Editing, in particular, is key to achieving the best images. Therefore, you should be keen on editing everything from hair to background for top-notch storytelling images. See here how to edit hair and make your pictures more captivating.
What Strategies Help Describe A Story In Photos
1. Incorporating Small Details in A Single Frame
If you are telling a story about a person, a standard portrait won’t tell the whole story. An individual’s story is told by the details of their life. Therefore, a wide-angle portrait of them surrounded by their favorite things, an image with their clothes and books scattered across their bedroom floor or a picture of them doing something they love would be your best bet for describing a story about them.

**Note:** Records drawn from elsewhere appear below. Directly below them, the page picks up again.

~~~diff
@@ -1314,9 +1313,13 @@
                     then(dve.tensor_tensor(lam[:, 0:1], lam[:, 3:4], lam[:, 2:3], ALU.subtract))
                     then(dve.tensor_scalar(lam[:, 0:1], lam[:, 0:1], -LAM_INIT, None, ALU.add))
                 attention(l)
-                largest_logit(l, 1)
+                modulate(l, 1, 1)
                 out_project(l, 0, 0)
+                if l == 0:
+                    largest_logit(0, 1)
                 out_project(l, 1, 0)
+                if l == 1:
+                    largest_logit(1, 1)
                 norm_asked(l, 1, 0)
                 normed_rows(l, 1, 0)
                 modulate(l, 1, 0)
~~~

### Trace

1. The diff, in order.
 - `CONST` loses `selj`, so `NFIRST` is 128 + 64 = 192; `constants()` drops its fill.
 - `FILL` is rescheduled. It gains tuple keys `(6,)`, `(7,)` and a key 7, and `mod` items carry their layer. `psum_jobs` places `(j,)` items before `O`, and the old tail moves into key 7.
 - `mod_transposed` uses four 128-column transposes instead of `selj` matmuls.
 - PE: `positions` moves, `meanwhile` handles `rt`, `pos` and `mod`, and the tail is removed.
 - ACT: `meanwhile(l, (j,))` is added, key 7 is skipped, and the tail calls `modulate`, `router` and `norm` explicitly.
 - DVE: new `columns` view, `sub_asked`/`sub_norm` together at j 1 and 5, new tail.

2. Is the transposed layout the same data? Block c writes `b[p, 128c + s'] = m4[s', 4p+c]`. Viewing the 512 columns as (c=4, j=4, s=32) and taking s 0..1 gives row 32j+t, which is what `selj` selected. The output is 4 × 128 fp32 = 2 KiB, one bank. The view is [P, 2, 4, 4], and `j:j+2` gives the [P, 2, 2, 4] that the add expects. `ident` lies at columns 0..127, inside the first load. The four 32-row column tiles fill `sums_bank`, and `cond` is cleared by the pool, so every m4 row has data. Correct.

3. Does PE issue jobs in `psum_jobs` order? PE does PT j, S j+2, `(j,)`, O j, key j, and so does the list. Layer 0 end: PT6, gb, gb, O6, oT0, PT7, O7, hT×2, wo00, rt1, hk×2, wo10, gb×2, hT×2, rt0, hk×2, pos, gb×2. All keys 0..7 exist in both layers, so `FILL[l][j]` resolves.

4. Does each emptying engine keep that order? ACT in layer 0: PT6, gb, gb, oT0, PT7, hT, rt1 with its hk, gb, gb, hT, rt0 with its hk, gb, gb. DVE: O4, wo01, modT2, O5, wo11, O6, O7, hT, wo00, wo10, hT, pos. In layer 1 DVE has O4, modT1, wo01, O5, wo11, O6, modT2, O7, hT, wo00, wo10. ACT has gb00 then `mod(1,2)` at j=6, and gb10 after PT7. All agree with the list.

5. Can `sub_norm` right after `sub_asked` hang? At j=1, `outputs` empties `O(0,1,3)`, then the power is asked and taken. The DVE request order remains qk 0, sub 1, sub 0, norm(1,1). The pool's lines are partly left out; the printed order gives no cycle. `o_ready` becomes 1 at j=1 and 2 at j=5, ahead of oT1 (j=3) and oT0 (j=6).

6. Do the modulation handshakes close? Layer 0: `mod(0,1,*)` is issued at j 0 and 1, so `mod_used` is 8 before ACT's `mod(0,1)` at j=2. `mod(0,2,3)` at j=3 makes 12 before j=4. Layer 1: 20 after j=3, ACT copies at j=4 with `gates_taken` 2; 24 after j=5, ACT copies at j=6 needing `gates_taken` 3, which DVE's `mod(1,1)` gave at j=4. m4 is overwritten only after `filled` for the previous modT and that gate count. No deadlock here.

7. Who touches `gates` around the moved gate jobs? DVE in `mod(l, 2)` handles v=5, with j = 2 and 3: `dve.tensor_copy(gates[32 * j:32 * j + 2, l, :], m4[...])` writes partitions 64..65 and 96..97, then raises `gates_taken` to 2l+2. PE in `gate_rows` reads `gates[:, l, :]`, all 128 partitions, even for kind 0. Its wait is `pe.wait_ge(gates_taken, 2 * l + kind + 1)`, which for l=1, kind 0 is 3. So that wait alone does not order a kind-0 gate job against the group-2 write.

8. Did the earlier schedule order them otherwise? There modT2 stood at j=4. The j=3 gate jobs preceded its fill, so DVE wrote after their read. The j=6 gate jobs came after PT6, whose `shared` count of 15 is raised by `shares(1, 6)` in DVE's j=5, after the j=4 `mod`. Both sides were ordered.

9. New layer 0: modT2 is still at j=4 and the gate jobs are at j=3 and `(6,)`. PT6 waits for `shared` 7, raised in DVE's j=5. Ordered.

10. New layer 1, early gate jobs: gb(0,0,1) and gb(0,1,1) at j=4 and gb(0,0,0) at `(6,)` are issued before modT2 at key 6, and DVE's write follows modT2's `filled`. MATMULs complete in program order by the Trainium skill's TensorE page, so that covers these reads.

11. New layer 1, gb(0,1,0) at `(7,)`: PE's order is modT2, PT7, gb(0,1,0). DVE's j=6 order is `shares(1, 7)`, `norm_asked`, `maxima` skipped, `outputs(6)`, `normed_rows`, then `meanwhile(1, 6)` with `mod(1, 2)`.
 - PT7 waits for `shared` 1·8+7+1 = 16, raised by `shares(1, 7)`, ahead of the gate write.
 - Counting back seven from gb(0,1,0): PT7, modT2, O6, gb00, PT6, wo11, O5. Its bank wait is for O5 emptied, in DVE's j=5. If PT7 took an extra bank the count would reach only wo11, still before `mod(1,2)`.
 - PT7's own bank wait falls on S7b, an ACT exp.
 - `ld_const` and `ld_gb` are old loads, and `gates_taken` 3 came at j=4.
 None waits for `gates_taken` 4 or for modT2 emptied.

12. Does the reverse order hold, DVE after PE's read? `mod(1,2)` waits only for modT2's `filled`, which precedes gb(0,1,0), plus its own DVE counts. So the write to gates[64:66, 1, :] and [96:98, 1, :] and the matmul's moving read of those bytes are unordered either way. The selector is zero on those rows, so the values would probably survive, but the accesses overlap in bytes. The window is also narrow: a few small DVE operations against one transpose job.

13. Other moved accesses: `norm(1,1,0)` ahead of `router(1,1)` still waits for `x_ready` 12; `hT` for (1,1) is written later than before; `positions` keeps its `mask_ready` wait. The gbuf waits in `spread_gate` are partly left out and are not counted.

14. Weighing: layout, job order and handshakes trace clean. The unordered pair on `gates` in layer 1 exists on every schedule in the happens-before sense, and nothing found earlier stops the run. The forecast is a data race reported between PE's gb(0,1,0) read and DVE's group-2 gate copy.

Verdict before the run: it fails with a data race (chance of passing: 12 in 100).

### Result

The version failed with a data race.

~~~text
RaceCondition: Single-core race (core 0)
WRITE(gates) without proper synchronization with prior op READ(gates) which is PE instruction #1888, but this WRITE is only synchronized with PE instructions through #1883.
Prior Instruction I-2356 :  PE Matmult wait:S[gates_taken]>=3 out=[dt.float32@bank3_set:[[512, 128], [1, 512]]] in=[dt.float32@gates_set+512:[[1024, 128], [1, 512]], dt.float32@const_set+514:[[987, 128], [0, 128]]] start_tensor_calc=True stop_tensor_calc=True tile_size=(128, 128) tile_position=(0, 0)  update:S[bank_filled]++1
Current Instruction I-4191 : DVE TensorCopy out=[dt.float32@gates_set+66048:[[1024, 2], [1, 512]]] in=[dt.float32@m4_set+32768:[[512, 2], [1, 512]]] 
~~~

2. Exploring Variety in A Series of Shots
Taking a variety of different images of a single setting is essential to visual storytelling. It would be best if you utilized wide-angle shots, action shots, portraits, zoomed-in details, shots from up high and down low and combine them to tell an entire story.

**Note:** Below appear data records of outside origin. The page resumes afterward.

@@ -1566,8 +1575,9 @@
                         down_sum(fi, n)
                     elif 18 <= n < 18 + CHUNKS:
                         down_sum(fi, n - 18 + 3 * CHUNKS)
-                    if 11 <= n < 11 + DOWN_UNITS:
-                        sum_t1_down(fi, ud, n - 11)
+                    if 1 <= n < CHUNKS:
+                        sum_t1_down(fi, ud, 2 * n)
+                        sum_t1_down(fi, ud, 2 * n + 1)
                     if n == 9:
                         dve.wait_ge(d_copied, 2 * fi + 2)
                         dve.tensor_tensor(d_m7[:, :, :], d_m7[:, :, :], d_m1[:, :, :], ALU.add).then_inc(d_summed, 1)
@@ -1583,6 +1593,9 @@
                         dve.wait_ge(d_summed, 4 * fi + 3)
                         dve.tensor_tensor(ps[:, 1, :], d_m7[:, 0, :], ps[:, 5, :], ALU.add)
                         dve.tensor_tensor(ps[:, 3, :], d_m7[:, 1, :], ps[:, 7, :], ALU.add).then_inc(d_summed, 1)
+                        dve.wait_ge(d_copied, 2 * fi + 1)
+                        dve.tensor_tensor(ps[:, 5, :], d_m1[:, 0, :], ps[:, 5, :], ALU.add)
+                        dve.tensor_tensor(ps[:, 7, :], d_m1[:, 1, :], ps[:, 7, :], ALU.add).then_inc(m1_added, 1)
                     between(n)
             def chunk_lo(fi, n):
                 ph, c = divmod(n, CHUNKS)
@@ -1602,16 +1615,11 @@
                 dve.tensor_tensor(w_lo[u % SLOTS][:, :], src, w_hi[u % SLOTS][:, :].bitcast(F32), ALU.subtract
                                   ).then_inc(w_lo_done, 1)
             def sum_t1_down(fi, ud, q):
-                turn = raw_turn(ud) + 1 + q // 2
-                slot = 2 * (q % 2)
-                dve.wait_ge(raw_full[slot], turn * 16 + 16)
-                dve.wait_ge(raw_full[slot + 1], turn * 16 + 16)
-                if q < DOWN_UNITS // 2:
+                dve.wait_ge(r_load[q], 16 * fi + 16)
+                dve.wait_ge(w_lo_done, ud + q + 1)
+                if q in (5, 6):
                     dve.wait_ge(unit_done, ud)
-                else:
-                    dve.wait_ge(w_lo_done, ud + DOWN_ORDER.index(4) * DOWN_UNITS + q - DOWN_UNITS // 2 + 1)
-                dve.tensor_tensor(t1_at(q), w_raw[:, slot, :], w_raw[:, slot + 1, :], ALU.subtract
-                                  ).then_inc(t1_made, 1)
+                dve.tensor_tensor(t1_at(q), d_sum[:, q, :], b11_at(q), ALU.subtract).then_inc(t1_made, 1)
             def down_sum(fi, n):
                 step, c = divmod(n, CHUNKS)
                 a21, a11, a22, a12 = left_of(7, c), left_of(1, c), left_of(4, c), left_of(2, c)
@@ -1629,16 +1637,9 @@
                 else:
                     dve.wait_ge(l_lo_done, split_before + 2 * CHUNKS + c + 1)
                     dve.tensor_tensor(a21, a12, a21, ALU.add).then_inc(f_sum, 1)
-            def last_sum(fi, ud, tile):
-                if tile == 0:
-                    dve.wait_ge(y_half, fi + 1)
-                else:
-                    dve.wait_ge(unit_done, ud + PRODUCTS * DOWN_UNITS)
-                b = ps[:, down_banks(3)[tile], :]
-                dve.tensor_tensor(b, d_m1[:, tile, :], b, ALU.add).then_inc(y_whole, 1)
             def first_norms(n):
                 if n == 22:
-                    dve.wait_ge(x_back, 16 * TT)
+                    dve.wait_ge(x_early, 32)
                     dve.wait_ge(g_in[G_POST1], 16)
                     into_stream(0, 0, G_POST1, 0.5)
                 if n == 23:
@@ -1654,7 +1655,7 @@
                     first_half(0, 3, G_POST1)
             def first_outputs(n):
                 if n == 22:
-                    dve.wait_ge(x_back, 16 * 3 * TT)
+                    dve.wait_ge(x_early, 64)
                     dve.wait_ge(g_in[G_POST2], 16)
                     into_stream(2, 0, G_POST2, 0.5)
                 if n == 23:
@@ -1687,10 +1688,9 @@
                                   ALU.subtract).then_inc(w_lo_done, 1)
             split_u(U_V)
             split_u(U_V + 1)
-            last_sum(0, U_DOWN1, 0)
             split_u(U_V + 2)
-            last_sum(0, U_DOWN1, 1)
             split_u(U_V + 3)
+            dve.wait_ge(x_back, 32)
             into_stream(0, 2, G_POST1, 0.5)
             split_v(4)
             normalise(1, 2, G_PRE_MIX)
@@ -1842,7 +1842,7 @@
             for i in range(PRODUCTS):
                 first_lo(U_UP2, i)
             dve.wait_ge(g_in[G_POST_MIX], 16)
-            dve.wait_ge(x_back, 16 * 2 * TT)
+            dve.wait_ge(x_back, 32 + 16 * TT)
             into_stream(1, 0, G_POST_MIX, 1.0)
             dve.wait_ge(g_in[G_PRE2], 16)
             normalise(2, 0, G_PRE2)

3. Assuming Control of the Entire Frame
Telling stories with your photos transforms you from a photographer to a storyteller, and this role implicates taking control of the entire frame. This means that apart from focusing on your subject, position, and lighting, you should also focus on the whole scene, including backdrops, surrounding details, bright areas, shadows, etc. The environmental details captured in the frame improve the shot through storytelling.
4. Learning to Exclude, Trim, and Narrow Down
Posting hundreds of photos of the same setting taken from the same angles is how you lose your viewer’s attention. Instead, you should be selective and ensure that you only share your best images. After taking shots, go through them and select a few that are essential to your story.
5. Trying to Capture Emotions
To capture emotions, you should focus more on taking close-up shots and full-size images of your subject since emotion is communicated through facial expressions and body language. Also, try taking off-guard photos to capture your subject’s natural expressions.
6. Observing the Basics of Photography
When learning to tell a story with images for the first time, it’s easy to lose touch with photographic fundamentals. Avoid replacing lighting, settings, and composition with storytelling, instead, ensure everything works together. A photo with beautiful light, perfect exposure, excellent composition paired with a great story is a sure-fire way to capture your viewers’ attention.
7. Using a Narrative Structure
When taking a series of storytelling photos, try to create a chronological narrative. Following this fun and easy narrative structure is the best way to practice and perfect the art of visual storytelling. Starting with a shot taken at sunset, then following up with photographs taken throughout the day as the light changes, and concluding your series with sunset and night shots allows you to tell the story of a day in a particular setting.
Start Utilizing Photography in Storytelling
Storytelling is both timeless and integral to human culture. Photographs convey ideas, narratives, moods, emotions, and messages, which are all key elements of storytelling. To be an excellent visual storyteller, you have to be intentional about learning and practicing this craft, and the tips listed above are a great starting point.